Promoted as a handbook which offers seven steps to self-realisation, Discover Your Destiny is recounted as a narrative, detailing the story of Dar Sanderson, a 43-year-old successful entrepreneur who has a nice home, and a steadily increasing income but suffers on the personal and home fronts. Fed up with his odd timings and obsessive business overdrive, his wife walks out on him with their three children. Deeply depressed, Sanderson takes to drinking, loses his fitness and health and attempts a desperate suicide bid by shooting himself in a shabby motel room. Just as he is about to pull the trigger, he feels dizzy and collapses on the floor. As he lies writhing with fearful seizures he experiences a revelatory vision. “Your life is a treasure and you are so much more than you know,” intones a voice which pierces his deepest being.
Later a chance encounter with Julian Mantle- a hotshot lawyer turned monk who has learnt the secrets of lasting success from sages in the Himalayas- sets Sanderson upon an exciting and educative six-month odyssey to discover himself and reclaim the life of his dreams. As he journeys down the path to self-discovery, Sanderson learns about the seven paths every person must walk if he/ she wishes to experience lasting happiness and personal and spiritual development.

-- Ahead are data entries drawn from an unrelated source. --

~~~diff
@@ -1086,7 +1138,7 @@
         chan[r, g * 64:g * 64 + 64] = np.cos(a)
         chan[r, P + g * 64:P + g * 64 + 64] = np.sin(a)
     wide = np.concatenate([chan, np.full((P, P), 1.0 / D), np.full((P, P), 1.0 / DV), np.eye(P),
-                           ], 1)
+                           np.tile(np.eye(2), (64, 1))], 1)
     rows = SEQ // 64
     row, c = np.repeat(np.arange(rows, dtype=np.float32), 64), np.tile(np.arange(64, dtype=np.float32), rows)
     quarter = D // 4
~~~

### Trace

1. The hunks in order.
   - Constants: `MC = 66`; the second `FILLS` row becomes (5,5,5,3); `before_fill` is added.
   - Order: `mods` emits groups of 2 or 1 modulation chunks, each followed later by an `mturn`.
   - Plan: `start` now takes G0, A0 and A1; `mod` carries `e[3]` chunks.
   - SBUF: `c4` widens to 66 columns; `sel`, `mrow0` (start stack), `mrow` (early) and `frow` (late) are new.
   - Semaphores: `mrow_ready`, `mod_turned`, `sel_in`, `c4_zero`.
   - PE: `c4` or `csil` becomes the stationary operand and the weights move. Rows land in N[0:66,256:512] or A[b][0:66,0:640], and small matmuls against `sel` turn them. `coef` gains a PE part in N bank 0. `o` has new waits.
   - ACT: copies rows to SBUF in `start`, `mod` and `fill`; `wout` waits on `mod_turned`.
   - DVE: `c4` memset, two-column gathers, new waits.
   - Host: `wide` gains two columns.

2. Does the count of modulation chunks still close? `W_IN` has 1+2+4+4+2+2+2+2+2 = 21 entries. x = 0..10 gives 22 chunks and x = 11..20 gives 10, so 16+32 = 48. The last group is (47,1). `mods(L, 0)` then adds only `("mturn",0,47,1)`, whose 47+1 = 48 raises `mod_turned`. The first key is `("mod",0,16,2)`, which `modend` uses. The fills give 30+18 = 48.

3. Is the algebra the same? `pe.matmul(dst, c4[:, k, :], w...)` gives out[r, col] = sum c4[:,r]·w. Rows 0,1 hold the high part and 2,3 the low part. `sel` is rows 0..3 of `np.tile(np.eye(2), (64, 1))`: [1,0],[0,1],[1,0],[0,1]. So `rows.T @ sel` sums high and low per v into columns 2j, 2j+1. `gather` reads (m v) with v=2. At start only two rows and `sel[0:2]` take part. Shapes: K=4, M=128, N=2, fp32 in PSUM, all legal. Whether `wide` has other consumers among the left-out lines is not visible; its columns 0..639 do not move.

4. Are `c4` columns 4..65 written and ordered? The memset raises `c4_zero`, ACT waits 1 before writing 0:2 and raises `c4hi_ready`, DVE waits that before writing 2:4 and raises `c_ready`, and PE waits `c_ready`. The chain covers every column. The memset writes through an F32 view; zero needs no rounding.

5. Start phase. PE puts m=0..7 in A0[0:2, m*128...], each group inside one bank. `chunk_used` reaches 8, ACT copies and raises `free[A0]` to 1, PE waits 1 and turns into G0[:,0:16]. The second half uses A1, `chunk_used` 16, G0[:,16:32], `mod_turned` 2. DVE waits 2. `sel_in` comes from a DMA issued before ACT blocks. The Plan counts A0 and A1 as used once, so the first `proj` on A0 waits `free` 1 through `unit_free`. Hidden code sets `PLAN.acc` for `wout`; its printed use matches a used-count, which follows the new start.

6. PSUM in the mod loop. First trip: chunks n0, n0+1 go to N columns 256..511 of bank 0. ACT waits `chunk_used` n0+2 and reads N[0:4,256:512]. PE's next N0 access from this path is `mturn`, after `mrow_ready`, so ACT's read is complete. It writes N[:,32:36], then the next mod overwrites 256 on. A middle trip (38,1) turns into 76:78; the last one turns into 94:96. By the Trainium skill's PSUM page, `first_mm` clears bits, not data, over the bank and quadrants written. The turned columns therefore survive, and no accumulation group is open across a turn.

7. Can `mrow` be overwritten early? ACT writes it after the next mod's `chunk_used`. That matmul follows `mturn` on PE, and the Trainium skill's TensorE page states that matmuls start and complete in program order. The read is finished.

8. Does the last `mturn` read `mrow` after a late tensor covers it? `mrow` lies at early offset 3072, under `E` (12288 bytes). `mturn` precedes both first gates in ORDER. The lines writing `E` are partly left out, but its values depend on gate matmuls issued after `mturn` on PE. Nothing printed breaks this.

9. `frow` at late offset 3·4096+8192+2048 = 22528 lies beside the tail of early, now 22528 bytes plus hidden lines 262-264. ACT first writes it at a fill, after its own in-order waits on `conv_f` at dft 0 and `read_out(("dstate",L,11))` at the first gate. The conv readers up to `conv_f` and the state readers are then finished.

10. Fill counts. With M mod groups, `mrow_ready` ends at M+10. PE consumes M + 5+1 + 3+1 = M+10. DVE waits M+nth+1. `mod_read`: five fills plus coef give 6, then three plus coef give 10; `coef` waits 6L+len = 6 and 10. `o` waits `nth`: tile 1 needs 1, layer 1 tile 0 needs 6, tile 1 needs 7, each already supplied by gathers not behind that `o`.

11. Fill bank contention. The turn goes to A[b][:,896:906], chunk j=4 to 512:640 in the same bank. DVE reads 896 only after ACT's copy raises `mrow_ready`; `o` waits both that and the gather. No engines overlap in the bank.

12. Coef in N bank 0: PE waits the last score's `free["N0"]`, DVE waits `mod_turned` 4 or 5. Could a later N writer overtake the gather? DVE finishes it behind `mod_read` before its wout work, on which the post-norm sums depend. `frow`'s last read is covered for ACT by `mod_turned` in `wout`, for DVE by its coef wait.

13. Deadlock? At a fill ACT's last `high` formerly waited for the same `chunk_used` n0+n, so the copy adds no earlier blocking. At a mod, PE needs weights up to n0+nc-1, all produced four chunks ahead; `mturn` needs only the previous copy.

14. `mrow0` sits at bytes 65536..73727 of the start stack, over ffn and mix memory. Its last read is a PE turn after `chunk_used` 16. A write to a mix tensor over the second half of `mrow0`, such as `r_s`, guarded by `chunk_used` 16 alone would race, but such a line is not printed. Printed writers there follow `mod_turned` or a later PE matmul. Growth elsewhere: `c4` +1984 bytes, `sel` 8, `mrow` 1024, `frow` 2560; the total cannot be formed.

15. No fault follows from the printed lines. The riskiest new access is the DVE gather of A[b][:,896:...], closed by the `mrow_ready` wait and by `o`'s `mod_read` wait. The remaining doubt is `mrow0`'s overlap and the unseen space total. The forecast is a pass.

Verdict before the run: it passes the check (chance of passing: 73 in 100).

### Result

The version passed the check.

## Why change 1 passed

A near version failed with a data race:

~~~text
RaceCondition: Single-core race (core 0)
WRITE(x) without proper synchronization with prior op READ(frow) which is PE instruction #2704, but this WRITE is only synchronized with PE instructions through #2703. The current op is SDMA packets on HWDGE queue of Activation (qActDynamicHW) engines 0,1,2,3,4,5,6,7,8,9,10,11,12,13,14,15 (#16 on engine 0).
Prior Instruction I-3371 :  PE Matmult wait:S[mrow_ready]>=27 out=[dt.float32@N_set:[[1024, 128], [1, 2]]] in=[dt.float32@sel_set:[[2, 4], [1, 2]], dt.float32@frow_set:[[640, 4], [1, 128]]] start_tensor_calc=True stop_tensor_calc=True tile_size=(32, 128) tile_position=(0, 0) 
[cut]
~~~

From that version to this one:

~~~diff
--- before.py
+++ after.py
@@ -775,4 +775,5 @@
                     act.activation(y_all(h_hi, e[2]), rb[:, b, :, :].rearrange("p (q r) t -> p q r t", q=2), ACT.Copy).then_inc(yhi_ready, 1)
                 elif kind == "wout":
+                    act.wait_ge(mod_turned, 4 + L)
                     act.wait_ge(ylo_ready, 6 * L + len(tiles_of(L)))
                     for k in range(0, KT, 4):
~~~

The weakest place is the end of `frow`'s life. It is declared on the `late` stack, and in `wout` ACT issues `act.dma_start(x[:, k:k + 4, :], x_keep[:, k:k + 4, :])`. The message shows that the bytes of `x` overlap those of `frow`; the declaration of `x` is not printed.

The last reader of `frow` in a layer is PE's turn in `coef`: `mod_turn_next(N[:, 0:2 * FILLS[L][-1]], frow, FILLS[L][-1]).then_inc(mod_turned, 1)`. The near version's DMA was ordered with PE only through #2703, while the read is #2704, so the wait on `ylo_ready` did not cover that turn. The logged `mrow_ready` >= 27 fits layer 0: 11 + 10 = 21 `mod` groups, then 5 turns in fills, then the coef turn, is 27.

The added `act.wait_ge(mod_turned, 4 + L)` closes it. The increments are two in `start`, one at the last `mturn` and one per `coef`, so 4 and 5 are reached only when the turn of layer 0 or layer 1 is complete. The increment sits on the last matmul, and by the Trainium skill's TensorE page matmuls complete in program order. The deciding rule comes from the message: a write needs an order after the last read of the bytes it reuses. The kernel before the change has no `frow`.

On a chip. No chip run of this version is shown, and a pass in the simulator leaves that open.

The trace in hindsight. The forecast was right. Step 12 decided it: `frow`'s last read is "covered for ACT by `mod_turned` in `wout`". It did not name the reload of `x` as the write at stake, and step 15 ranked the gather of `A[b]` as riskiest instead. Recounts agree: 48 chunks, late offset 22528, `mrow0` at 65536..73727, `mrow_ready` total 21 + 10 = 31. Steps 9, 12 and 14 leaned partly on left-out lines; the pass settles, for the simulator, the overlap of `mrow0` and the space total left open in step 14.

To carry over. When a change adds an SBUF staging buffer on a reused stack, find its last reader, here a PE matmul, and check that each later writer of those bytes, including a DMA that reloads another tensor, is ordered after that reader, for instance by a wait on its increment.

In the ten chapters, Sharma provides useful answers to questions that inhibit every mind and prevent people from innovating or undertaking great enterprises for fear of failure or ridicule. There are useful pointers on “How to trust in your limitless potential”; “How to avoid the crime of self-betrayal”; “How to realize the life of your dreams”; “How to transform fear into fortune”; “How to discover your true calling”; “How to turn events that test you into experiences that reward you”; “How to find the love you want”, among others.
I can’t help admitting that despite its folksy tenor, Discover Your Destiny provides a useful road map to self-improvement. This book could well be a catalyst for self-transformation and could stimulate readers to stop leading mundane lives by lighting a path for those lacking self-belief and wallowing in despair. It has potential to deliver the happiness, prosperity and inner peace to which everyone is entitled. Sharma has successfully combined eastern wisdom with western management principles in this absorbing practical guide, which offers the reader a simple blueprint for a beautiful life. A motivational guide, especially for the timorous and faint-hearted who lack courage to follow their dreams, it could, however have done with better typography and layout. But then Jaico is Jaico.